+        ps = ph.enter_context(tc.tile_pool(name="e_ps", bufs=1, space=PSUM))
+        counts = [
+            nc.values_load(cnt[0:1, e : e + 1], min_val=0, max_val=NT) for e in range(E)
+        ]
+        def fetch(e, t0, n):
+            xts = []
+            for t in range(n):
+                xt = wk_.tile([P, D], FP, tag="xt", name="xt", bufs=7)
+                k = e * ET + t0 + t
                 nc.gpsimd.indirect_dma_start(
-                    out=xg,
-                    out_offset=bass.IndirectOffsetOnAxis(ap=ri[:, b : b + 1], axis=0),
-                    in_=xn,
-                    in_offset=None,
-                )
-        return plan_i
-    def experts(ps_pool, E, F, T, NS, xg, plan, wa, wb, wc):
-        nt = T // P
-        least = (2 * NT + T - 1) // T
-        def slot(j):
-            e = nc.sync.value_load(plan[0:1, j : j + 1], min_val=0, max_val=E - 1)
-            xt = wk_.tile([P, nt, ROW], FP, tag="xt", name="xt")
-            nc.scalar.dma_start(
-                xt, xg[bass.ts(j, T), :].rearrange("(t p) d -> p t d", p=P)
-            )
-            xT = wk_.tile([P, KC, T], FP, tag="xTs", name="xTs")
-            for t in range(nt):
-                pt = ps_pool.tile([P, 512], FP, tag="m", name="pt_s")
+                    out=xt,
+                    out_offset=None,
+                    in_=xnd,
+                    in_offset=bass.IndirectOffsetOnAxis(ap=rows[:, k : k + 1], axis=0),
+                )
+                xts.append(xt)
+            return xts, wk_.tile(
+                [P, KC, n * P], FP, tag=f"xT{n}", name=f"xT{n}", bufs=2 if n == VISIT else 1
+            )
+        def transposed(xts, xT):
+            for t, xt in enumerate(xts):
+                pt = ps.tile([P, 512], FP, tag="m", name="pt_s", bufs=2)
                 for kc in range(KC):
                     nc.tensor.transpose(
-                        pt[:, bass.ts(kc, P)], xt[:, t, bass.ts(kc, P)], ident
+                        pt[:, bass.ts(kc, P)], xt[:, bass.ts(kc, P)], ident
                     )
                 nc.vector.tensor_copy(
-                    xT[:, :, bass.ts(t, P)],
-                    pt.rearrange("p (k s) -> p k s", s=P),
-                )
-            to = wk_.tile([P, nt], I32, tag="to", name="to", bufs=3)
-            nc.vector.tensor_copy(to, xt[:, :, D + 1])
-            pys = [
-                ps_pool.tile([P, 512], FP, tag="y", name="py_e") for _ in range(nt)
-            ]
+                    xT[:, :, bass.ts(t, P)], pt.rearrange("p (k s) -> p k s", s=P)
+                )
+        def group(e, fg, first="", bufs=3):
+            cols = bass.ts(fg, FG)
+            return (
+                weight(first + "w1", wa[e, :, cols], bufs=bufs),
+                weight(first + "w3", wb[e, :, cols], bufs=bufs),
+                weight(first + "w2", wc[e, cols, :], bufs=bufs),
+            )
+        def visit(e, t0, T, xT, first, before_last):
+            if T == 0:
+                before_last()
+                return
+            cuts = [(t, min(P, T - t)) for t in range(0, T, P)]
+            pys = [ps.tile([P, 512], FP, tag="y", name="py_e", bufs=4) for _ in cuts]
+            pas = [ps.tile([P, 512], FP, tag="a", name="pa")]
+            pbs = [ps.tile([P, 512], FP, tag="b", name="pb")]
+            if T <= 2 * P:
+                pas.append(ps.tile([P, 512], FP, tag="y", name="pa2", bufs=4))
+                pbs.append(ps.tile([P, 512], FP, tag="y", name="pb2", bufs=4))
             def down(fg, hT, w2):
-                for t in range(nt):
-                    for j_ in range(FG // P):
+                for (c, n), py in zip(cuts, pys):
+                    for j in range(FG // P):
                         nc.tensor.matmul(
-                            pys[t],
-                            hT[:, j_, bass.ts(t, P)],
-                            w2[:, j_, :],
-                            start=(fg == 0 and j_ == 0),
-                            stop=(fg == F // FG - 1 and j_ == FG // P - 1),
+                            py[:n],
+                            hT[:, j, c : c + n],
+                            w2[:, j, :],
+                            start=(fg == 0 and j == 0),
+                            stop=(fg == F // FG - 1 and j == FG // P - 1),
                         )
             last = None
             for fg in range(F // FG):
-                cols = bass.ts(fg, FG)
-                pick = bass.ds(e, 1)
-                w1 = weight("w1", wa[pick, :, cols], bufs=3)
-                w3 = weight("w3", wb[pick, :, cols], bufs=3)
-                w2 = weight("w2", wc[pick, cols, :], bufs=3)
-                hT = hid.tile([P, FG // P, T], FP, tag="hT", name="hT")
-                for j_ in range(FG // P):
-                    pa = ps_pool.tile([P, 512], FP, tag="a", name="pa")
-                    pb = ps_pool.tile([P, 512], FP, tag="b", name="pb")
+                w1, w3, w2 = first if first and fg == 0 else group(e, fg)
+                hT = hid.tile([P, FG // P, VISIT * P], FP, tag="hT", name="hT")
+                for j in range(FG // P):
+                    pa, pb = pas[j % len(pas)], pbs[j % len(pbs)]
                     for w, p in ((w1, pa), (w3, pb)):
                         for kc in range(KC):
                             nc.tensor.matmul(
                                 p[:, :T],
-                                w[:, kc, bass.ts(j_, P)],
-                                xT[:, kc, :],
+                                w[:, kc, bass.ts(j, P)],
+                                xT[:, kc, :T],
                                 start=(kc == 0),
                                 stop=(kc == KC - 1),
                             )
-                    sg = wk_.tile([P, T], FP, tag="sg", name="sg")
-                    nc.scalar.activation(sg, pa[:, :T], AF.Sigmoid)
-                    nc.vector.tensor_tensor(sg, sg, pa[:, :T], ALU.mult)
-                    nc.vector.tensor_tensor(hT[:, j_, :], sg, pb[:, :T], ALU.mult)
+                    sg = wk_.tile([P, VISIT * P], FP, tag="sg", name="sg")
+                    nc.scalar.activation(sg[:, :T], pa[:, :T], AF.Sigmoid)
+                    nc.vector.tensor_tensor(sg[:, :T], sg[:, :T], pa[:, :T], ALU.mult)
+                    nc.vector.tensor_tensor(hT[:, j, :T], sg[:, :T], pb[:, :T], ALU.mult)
----
Nothing in the entries may change. Retype them all.

+        ps = ph.enter_context(tc.tile_pool(name="e_ps", bufs=1, space=PSUM))
+        counts = [
+            nc.values_load(cnt[0:1, e : e + 1], min_val=0, max_val=NT) for e in range(E)
+        ]
+        def fetch(e, t0, n):
+            xts = []
+            for t in range(n):
+                xt = wk_.tile([P, D], FP, tag="xt", name="xt", bufs=7)
+                k = e * ET + t0 + t
                 nc.gpsimd.indirect_dma_start(
-                    out=xg,
-                    out_offset=bass.IndirectOffsetOnAxis(ap=ri[:, b : b + 1], axis=0),
-                    in_=xn,
-                    in_offset=None,
-                )
-        return plan_i
-    def experts(ps_pool, E, F, T, NS, xg, plan, wa, wb, wc):
-        nt = T // P
-        least = (2 * NT + T - 1) // T
-        def slot(j):
-            e = nc.sync.value_load(plan[0:1, j : j + 1], min_val=0, max_val=E - 1)
-            xt = wk_.tile([P, nt, ROW], FP, tag="xt", name="xt")
-            nc.scalar.dma_start(
-                xt, xg[bass.ts(j, T), :].rearrange("(t p) d -> p t d", p=P)
-            )
-            xT = wk_.tile([P, KC, T], FP, tag="xTs", name="xTs")
-            for t in range(nt):
-                pt = ps_pool.tile([P, 512], FP, tag="m", name="pt_s")
+                    out=xt,
+                    out_offset=None,
+                    in_=xnd,
+                    in_offset=bass.IndirectOffsetOnAxis(ap=rows[:, k : k + 1], axis=0),
+                )
+                xts.append(xt)
+            return xts, wk_.tile(
+                [P, KC, n * P], FP, tag=f"xT{n}", name=f"xT{n}", bufs=2 if n == VISIT else 1
+            )
+        def transposed(xts, xT):
+            for t, xt in enumerate(xts):
+                pt = ps.tile([P, 512], FP, tag="m", name="pt_s", bufs=2)
                 for kc in range(KC):
                     nc.tensor.transpose(
-                        pt[:, bass.ts(kc, P)], xt[:, t, bass.ts(kc, P)], ident
+                        pt[:, bass.ts(kc, P)], xt[:, bass.ts(kc, P)], ident
                     )
                 nc.vector.tensor_copy(
-                    xT[:, :, bass.ts(t, P)],
-                    pt.rearrange("p (k s) -> p k s", s=P),
-                )
-            to = wk_.tile([P, nt], I32, tag="to", name="to", bufs=3)
-            nc.vector.tensor_copy(to, xt[:, :, D + 1])
-            pys = [
-                ps_pool.tile([P, 512], FP, tag="y", name="py_e") for _ in range(nt)
-            ]
+                    xT[:, :, bass.ts(t, P)], pt.rearrange("p (k s) -> p k s", s=P)
+                )
+        def group(e, fg, first="", bufs=3):
+            cols = bass.ts(fg, FG)
+            return (
+                weight(first + "w1", wa[e, :, cols], bufs=bufs),
+                weight(first + "w3", wb[e, :, cols], bufs=bufs),
+                weight(first + "w2", wc[e, cols, :], bufs=bufs),
+            )
+        def visit(e, t0, T, xT, first, before_last):
+            if T == 0:
+                before_last()
+                return
+            cuts = [(t, min(P, T - t)) for t in range(0, T, P)]
+            pys = [ps.tile([P, 512], FP, tag="y", name="py_e", bufs=4) for _ in cuts]
+            pas = [ps.tile([P, 512], FP, tag="a", name="pa")]
+            pbs = [ps.tile([P, 512], FP, tag="b", name="pb")]
+            if T <= 2 * P:
+                pas.append(ps.tile([P, 512], FP, tag="y", name="pa2", bufs=4))
+                pbs.append(ps.tile([P, 512], FP, tag="y", name="pb2", bufs=4))
             def down(fg, hT, w2):
-                for t in range(nt):
-                    for j_ in range(FG // P):
+                for (c, n), py in zip(cuts, pys):
+                    for j in range(FG // P):
                         nc.tensor.matmul(
-                            pys[t],
-                            hT[:, j_, bass.ts(t, P)],
-                            w2[:, j_, :],
-                            start=(fg == 0 and j_ == 0),
-                            stop=(fg == F // FG - 1 and j_ == FG // P - 1),
+                            py[:n],
+                            hT[:, j, c : c + n],
+                            w2[:, j, :],
+                            start=(fg == 0 and j == 0),
+                            stop=(fg == F // FG - 1 and j == FG // P - 1),
                         )
             last = None
             for fg in range(F // FG):
-                cols = bass.ts(fg, FG)
-                pick = bass.ds(e, 1)
-                w1 = weight("w1", wa[pick, :, cols], bufs=3)
-                w3 = weight("w3", wb[pick, :, cols], bufs=3)
-                w2 = weight("w2", wc[pick, cols, :], bufs=3)
-                hT = hid.tile([P, FG // P, T], FP, tag="hT", name="hT")
-                for j_ in range(FG // P):
-                    pa = ps_pool.tile([P, 512], FP, tag="a", name="pa")
-                    pb = ps_pool.tile([P, 512], FP, tag="b", name="pb")
+                w1, w3, w2 = first if first and fg == 0 else group(e, fg)
+                hT = hid.tile([P, FG // P, VISIT * P], FP, tag="hT", name="hT")
+                for j in range(FG // P):
+                    pa, pb = pas[j % len(pas)], pbs[j % len(pbs)]
                     for w, p in ((w1, pa), (w3, pb)):
                         for kc in range(KC):
                             nc.tensor.matmul(
                                 p[:, :T],
-                                w[:, kc, bass.ts(j_, P)],
-                                xT[:, kc, :],
+                                w[:, kc, bass.ts(j, P)],
+                                xT[:, kc, :T],
                                 start=(kc == 0),
                                 stop=(kc == KC - 1),
                             )
-                    sg = wk_.tile([P, T], FP, tag="sg", name="sg")
-                    nc.scalar.activation(sg, pa[:, :T], AF.Sigmoid)
-                    nc.vector.tensor_tensor(sg, sg, pa[:, :T], ALU.mult)
-                    nc.vector.tensor_tensor(hT[:, j_, :], sg, pb[:, :T], ALU.mult)
+                    sg = wk_.tile([P, VISIT * P], FP, tag="sg", name="sg")
+                    nc.scalar.activation(sg[:, :T], pa[:, :T], AF.Sigmoid)
+                    nc.vector.tensor_tensor(sg[:, :T], sg[:, :T], pa[:, :T], ALU.mult)
+                    nc.vector.tensor_tensor(hT[:, j, :T], sg[:, :T], pb[:, :T], ALU.mult)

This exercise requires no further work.